OK, rant complete. . . . for now :)


  1. I always enjoy reading your thoughts, as it reminds me that, sadly, there is someone out there that understands exactly how I feel. I often have feelings of isolation from the parenting world and I have never zeroed in on why quite like you just did.

    It is awkward when people ask these questions about our children, but it is especially painful when they aren't even listening to the response. I was working a fundraiser the other morning and another volunteer asked me if this was my first child. I explained that no, it is my second, (she asked the first child's age) and that our first would have been six months old, but he died during labor. Without missing a beat, the women suggested that I buy a few gifts for the first child and hide them, so that when others come over with gifts for the baby, the older child doesn't get jealous.

    I just sadly sighed and said that sounds like a good idea. I wish I said what I was really thinking...I realize she was trying to be helpful, but it would have been more helpful to me if she actually listened to the answer she asked for.

  2. grrrr. i had a similar experience last week. i can't stand it when people devalue their lives, as if it wasn't a true death. It seriously makes me nuts!

  3. Wow! People never cease to amaze me with their comments and not thinking before they speak!
    I like it (sacarstically) how people can always compare theirs or someone they know to ours...they really have no idea!
    You handled it with grace and if it were me it might have been a punch to the face! :)
    You are a blessing to many and don't you forget that mama to two beautiful lil men!!!

  4. Yes, the unintentional ignorance is always delightful to deal with. Sarcasm for sure.

    I love that your friend Erica talks to you like you have pregnancy experience and expertise, because you do. It's nice to feel important because honestly, no one has (yet) asked me for advice in pregnancy... because, you know... my baby died so I must have done something wrong. Okay, I don't really think they are thinking that and instead are probably trying to avoid the topic as not to upset me. But I agree with you. I like talking about my experiences while "in the circle" before we were suddenly kicked out. I blogged once about being kicked out of the club. The door being shut and having no expertise from the outsider's perspective.

    Way to set those people straight. :)

  5. Gotta love these conversations. A friend called me the other day to tell me about a woman who just moved to the area who is "pregnant with her first, too" and wants me to reach out to her so we can "go through it together"...ummm, let me think about that for a second...no thanks! It would have been nice to have been able to zap her through the phone ;)

    I love what Miles said to you. What a sweet and proud Daddy!

  6. Caroline,
    I'm so sorry you have to deal with people like that--people mean well but don't always convey the good intentions (just their stupidity, haha). I was crying as I read your latest blog posts (the hormones don't exactly go away I guess!) It must be so incredibly difficult, I can't even imagine, yet you handled it (like your friend above said) with such grace. I wish you all the best and all the happiness in the world! You're a great momma already :) Your son is in excellent hands!

  7. Okay, let me just say that if you were here, I'd give you a big hug and say AMEN SISTER! The hug isn't because I feel sorry for you, but because I'm so proud of you and how you're dealing with these uncomfortable situations.

    I do feel sorry that anyone has to ever deal with insensitivity like that. Unfortunately (for us), most people just don't "get it."

    A lady at my doctors office (the same place I went during my pregnancy with Caroline) asked me if this was my first.
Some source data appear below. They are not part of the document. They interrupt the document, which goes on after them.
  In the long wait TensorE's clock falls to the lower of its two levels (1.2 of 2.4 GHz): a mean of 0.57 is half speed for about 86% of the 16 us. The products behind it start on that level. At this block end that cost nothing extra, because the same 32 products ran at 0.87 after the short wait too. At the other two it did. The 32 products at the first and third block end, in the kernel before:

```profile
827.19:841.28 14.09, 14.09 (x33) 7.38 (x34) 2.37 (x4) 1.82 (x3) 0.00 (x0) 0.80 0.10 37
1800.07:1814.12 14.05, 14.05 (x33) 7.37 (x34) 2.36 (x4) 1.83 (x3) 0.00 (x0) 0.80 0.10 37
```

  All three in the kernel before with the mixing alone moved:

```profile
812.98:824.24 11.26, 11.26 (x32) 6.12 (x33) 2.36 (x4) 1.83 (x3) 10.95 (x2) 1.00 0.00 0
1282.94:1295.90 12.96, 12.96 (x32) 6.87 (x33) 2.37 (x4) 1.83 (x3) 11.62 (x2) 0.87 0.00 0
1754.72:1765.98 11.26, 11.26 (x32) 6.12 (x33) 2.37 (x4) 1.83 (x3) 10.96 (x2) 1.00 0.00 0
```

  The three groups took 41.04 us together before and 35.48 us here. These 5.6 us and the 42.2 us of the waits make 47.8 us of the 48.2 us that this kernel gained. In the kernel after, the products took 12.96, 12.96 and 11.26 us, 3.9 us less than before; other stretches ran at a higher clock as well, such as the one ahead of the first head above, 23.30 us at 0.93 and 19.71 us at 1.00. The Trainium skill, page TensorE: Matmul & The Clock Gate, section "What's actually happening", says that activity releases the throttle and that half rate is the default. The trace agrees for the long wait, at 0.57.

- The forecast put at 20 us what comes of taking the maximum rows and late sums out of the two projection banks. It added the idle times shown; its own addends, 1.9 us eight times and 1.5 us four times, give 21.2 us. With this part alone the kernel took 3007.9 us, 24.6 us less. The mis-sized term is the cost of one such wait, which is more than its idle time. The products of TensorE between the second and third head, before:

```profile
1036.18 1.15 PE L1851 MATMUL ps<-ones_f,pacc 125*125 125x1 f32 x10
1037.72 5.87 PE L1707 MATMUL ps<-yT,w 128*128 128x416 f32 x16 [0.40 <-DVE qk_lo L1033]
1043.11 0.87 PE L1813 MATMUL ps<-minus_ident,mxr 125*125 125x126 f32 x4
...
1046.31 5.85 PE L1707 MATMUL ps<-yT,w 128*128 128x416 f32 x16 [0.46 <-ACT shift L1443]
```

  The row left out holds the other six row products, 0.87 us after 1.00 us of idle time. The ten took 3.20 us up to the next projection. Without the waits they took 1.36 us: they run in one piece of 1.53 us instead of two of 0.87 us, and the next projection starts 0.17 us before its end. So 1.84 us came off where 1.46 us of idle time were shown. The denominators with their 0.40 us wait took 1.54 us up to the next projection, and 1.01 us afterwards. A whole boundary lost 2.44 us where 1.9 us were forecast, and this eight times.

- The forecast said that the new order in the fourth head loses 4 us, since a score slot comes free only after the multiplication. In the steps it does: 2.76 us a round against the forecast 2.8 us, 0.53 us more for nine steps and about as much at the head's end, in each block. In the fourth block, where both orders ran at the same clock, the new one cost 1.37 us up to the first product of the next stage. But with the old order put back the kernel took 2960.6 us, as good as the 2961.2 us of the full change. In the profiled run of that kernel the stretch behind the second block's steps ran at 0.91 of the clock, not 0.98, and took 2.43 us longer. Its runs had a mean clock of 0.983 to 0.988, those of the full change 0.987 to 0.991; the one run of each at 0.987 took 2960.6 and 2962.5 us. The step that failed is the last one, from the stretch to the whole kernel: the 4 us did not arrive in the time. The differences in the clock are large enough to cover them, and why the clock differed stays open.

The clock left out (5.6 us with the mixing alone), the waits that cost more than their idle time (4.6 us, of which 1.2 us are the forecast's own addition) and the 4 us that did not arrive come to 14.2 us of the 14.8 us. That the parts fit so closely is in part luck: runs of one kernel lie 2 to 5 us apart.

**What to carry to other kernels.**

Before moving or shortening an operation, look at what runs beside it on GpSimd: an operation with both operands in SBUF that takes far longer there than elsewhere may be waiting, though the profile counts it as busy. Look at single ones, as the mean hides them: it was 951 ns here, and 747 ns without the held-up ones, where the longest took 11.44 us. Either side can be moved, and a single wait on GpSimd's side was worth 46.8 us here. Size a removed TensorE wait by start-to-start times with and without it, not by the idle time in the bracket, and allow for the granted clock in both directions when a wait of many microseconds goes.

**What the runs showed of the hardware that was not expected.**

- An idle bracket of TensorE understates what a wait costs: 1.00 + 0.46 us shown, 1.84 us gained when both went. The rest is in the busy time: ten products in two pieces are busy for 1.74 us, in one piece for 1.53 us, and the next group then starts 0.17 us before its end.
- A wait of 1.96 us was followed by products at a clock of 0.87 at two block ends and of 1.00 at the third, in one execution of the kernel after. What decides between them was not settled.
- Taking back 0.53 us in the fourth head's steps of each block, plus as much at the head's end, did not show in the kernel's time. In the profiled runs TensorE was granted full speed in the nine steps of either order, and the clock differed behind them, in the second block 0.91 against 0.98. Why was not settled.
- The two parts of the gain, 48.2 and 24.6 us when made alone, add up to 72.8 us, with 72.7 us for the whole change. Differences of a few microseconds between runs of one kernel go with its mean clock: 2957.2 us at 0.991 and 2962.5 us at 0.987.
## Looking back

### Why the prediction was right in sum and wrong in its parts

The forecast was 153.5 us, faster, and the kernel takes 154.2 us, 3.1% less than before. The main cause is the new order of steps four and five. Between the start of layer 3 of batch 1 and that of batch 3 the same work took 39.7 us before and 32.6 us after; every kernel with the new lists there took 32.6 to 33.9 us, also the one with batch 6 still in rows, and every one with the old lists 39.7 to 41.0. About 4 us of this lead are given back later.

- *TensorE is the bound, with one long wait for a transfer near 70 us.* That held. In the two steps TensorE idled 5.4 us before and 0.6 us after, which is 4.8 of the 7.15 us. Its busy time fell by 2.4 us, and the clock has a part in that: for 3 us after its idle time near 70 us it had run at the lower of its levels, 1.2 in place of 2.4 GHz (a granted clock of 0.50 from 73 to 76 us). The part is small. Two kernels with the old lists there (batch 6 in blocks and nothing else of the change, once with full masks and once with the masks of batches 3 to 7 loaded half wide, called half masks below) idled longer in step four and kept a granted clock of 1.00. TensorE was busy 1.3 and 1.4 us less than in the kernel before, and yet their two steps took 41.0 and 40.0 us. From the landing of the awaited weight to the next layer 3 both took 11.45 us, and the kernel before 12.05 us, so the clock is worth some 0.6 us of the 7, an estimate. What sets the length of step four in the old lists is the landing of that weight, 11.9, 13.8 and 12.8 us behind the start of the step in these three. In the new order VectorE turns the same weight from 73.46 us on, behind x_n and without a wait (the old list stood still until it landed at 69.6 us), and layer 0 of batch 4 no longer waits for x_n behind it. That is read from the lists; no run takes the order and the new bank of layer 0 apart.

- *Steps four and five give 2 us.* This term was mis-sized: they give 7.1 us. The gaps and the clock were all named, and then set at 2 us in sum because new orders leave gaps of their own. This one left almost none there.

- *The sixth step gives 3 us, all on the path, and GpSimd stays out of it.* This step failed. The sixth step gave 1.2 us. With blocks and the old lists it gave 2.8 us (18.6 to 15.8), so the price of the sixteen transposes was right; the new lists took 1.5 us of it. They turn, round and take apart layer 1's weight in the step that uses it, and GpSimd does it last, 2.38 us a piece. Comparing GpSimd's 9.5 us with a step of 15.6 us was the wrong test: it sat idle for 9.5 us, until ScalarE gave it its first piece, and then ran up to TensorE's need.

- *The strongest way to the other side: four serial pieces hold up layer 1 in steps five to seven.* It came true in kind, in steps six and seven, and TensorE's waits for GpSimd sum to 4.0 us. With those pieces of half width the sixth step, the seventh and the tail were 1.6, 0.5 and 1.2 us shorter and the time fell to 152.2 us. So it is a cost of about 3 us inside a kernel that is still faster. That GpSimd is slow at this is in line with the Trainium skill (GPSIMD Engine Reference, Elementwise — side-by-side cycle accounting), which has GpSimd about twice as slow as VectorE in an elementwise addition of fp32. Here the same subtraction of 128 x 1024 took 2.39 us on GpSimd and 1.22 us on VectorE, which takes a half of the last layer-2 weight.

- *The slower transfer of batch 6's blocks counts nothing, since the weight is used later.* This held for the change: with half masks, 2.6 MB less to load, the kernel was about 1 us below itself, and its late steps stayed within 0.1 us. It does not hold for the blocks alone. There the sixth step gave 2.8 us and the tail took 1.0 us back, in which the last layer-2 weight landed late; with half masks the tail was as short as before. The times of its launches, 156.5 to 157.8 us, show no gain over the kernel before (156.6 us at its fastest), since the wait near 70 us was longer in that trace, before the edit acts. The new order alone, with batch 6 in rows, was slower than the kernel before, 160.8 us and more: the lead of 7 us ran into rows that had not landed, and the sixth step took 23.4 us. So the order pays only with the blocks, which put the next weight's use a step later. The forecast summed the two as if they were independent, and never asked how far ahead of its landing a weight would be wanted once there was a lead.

She's not someone that normally works out front at the desk, and I know she was just trying to be nice, and I know that they see pregnant women all day every day, blah blah blah...but still...

    And, my husband said something similar to me after the birth of our girl (which I thought was so sweet). He also whispered one more thing, and it really stuck with me. He told me that she was proud of her Momma too. And I KNOW that Cale is proud of his wonderful Momma!